ビューア該当ページ

国有林の動向

334 ~ 335 / 1053ページ
 現在の札幌営林署は、札幌市の中心地に近い藻岩山山麓の閑静な住宅地区に位置している。管理区域は、札幌市・江別市・北広島市・石狩市・当別町・厚田村・新篠津村の四市一町二村にまたがり、管理面積は七万八二八八ヘクタールとなっている。従って、札幌市に限定して国有林の動向を述べることは困難である。ただ、札幌市内の郷土史に札幌営林署定山渓営林署が取り上げられるケースは決して少なくはない。そこで、以下には現在の札幌営林署に至るまでの管理経営組織の沿革を述べるにとどめ、経営と事業の変遷を含めて、戦後における札幌営林署の歴史については、北海道営林局『北海道営林局(直轄)五十年史』(平9)を参照していただきたい。

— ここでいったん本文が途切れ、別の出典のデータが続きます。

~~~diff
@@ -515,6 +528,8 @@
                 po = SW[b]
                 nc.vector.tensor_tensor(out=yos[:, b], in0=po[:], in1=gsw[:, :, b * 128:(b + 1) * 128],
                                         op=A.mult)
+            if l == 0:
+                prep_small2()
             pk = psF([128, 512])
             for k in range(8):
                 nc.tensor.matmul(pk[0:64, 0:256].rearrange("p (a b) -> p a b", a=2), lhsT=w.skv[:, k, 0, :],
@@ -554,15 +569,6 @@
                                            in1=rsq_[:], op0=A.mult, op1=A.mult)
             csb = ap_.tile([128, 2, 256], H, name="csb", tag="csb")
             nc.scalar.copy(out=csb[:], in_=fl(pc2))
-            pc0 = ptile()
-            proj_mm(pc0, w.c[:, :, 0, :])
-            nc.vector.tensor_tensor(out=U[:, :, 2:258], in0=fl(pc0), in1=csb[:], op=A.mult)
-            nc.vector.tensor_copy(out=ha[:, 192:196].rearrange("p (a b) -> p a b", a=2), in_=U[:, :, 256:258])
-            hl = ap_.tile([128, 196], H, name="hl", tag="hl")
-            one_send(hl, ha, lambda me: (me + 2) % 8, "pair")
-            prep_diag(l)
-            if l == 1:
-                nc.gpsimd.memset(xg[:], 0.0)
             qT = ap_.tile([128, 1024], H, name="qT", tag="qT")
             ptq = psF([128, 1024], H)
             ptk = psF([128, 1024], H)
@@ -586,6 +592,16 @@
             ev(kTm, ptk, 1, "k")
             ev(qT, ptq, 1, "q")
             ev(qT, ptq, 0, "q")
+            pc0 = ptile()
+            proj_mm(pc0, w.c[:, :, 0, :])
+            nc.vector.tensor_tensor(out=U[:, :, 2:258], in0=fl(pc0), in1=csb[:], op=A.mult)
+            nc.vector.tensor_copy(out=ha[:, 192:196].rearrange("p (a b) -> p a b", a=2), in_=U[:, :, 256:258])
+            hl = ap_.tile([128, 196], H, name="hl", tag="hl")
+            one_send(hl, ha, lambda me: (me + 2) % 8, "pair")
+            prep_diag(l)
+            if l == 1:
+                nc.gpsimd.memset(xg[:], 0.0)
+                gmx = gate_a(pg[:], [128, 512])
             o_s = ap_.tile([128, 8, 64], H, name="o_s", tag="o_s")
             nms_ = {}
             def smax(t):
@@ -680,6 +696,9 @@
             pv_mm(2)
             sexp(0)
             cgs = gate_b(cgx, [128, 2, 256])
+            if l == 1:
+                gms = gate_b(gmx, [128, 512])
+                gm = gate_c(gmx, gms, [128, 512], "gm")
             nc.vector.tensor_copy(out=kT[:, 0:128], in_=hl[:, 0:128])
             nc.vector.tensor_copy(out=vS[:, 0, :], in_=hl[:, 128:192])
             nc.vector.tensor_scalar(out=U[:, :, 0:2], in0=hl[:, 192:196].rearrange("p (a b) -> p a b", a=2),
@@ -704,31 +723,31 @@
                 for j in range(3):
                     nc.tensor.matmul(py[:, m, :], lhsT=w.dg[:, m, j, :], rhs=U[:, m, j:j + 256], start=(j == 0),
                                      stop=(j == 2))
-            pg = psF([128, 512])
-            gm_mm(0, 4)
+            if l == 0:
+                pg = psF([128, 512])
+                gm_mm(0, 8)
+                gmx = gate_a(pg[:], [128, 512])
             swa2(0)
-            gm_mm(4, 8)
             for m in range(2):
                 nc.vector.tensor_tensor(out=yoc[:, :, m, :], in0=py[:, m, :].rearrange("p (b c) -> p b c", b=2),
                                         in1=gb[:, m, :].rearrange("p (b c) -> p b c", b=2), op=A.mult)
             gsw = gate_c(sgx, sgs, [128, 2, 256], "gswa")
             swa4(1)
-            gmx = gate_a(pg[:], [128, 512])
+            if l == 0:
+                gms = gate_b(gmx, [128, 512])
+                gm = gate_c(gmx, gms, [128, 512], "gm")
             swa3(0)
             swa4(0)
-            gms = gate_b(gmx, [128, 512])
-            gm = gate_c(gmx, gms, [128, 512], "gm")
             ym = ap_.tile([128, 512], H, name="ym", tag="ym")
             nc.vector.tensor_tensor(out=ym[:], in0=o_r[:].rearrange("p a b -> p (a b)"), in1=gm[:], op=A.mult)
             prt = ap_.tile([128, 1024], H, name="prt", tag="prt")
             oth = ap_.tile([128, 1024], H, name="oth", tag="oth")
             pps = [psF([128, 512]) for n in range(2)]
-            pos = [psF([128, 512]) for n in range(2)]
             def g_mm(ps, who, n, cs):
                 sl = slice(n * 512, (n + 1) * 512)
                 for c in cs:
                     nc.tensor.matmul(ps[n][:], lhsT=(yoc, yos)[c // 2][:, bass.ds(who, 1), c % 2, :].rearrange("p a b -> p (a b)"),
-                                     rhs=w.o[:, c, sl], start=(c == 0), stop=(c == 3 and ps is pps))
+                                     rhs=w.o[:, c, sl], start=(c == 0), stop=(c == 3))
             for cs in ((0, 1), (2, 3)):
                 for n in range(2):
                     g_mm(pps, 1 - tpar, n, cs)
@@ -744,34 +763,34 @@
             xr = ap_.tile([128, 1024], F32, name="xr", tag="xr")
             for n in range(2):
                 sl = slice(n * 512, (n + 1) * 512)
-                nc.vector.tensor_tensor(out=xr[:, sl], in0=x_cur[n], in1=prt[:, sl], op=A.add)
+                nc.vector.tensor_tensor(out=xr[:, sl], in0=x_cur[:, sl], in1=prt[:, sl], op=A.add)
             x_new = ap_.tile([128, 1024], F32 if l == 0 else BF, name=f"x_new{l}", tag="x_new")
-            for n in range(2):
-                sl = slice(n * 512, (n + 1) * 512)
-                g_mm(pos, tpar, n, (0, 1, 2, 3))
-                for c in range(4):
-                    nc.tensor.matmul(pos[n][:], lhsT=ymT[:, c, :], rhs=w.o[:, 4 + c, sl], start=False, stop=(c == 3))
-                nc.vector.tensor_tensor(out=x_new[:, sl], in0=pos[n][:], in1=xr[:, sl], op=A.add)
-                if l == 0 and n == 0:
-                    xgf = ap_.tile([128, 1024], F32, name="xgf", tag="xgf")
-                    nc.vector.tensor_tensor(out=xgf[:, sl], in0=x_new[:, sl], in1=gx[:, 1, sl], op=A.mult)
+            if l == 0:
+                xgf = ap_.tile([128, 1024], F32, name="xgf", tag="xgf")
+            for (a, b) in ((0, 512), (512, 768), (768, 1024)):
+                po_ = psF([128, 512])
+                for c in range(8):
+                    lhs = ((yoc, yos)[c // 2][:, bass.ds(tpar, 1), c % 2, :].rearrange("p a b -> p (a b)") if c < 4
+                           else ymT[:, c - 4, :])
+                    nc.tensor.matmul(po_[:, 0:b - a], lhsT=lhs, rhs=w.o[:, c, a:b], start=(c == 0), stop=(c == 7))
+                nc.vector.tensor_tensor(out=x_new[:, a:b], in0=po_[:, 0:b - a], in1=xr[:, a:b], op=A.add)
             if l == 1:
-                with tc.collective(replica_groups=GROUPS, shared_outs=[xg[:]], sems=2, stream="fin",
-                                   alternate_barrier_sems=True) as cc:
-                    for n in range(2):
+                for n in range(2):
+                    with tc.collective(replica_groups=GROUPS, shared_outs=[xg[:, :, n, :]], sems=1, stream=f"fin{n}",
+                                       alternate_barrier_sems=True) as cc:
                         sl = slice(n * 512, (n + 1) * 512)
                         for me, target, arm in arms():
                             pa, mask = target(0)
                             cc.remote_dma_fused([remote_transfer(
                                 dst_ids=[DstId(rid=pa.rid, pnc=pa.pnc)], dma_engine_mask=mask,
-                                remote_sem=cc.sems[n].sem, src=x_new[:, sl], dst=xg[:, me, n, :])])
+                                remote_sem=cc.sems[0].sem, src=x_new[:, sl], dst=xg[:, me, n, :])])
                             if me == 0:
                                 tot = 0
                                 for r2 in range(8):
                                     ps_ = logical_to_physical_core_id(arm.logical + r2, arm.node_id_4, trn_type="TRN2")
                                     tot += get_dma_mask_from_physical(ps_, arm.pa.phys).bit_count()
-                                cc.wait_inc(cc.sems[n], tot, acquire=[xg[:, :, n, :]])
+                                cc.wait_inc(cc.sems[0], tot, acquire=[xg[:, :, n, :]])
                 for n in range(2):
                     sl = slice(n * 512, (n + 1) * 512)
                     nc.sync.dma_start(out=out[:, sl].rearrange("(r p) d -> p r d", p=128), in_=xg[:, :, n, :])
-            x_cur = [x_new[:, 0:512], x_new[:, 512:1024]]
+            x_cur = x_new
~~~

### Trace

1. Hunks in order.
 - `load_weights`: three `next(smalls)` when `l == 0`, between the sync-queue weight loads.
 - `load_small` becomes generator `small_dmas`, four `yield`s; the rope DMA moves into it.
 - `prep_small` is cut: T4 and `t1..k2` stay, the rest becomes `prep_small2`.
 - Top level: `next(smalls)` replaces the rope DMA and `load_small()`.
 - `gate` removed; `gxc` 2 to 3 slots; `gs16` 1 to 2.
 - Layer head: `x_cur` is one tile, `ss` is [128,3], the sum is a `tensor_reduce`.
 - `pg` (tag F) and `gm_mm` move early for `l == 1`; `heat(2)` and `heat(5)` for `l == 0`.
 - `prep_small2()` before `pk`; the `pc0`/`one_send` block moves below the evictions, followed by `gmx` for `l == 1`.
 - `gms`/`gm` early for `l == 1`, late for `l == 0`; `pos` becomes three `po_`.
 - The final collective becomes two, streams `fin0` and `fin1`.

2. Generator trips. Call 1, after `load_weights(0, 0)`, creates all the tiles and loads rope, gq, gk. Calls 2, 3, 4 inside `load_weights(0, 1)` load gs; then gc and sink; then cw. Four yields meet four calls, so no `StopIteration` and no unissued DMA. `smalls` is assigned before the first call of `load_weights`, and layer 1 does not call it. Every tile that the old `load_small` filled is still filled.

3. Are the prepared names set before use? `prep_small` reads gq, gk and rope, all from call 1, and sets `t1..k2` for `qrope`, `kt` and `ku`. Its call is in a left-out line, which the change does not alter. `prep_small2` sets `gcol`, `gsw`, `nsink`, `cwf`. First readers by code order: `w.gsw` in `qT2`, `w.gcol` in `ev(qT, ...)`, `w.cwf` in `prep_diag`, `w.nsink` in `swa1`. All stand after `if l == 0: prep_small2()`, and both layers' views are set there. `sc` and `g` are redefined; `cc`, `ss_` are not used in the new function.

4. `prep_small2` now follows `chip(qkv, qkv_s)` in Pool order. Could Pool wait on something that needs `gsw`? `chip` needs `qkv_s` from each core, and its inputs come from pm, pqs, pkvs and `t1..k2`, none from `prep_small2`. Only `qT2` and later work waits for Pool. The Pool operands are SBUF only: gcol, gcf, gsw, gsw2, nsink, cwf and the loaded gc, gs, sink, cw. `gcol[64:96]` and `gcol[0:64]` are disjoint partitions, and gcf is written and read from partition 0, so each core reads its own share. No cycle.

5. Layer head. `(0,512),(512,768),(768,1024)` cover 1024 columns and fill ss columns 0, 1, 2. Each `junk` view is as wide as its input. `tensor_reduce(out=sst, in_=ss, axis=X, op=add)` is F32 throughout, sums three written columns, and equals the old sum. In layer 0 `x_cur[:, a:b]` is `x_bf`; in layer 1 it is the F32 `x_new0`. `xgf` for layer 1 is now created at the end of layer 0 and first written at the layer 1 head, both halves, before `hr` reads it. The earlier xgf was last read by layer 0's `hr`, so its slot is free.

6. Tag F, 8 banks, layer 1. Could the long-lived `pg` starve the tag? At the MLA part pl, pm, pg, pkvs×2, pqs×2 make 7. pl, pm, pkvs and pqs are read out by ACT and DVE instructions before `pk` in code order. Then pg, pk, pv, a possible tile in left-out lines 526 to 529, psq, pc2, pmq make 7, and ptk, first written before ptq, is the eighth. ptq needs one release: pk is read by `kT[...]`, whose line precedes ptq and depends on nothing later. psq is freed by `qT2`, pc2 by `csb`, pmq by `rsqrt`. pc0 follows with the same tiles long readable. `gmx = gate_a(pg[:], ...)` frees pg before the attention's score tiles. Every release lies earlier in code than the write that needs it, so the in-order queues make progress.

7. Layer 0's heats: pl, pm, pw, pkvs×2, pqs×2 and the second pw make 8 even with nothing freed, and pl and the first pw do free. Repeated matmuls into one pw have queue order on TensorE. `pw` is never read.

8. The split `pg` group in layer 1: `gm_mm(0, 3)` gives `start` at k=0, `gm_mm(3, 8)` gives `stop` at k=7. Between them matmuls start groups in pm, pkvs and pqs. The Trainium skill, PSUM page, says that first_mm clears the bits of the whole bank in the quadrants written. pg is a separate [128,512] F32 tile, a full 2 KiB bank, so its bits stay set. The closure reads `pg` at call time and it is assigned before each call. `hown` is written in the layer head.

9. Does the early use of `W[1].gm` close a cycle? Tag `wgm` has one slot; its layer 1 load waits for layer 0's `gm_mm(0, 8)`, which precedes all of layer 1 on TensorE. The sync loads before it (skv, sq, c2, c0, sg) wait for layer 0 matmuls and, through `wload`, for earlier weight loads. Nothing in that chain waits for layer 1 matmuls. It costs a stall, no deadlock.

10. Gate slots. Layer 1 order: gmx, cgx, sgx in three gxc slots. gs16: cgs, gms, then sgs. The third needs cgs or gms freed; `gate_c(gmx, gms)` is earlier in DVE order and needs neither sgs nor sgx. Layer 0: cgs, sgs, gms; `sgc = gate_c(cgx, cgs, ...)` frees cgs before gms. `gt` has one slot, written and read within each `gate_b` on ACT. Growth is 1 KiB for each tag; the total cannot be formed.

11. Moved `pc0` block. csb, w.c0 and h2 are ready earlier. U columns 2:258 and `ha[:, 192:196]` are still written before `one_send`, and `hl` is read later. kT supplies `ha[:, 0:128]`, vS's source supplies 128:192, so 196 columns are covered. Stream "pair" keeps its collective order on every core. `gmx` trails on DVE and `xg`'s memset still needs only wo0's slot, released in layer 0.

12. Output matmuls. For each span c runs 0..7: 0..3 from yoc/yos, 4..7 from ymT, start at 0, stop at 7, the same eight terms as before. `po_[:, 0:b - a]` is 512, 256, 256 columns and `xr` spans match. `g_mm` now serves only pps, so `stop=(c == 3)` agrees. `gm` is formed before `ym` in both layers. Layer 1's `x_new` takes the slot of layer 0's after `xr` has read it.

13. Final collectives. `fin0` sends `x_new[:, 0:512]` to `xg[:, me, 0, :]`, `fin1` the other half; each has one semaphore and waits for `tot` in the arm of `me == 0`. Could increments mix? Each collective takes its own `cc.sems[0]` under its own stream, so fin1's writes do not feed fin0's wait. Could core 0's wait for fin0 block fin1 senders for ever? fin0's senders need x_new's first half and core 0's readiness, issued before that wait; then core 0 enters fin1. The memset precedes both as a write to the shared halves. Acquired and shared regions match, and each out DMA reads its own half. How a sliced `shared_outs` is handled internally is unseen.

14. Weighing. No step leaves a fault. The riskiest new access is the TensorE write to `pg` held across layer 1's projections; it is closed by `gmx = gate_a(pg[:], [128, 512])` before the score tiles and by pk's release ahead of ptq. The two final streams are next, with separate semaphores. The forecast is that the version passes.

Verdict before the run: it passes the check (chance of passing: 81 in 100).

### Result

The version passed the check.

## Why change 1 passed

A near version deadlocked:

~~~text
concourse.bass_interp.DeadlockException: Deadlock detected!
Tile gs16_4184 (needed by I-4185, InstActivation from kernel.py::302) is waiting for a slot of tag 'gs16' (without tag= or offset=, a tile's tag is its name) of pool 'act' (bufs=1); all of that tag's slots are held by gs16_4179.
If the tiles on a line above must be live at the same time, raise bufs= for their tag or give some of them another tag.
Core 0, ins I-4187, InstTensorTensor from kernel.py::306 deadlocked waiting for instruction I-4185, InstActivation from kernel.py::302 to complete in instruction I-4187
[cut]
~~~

 札幌営林署は、明治四年五月に札幌に開拓使庁が設置され、その中で山林事務を行ったのがそもそもの始まりである。二十三年八月、北海道官有林のうち定山渓・厚田地区を御料林に編入して御料局札幌支庁、札幌出張所が設置されたが、これが旧御料地から来る札幌営林署の前身である。
 明治四十一年六月、道庁官制改正に伴い、北海道林政の中枢機関として拓殖部林務課の下に五営林区が設置されたが、このうちの一つである札幌営林区署が内務省所管の旧国有林から来る札幌営林署の前身である。当初札幌営林区所管下には四分署が置かれたが、以後管理機構および管轄区域について幾多の変遷の後、昭和三年六月に各営林分署が廃止されて各々営林区署と改称し、札幌営林区署は単独の営林区署となった。
 二十二年四月、林政統一によって御料林と内務庁所管国有林が北海道庁管下からともに農林省所管となり、名称も札幌営林署定山渓営林署と改称された。その後、六十三年三月に定山渓営林署札幌営林署に統合し、定山渓に営林事務所を設置して現在に至っている。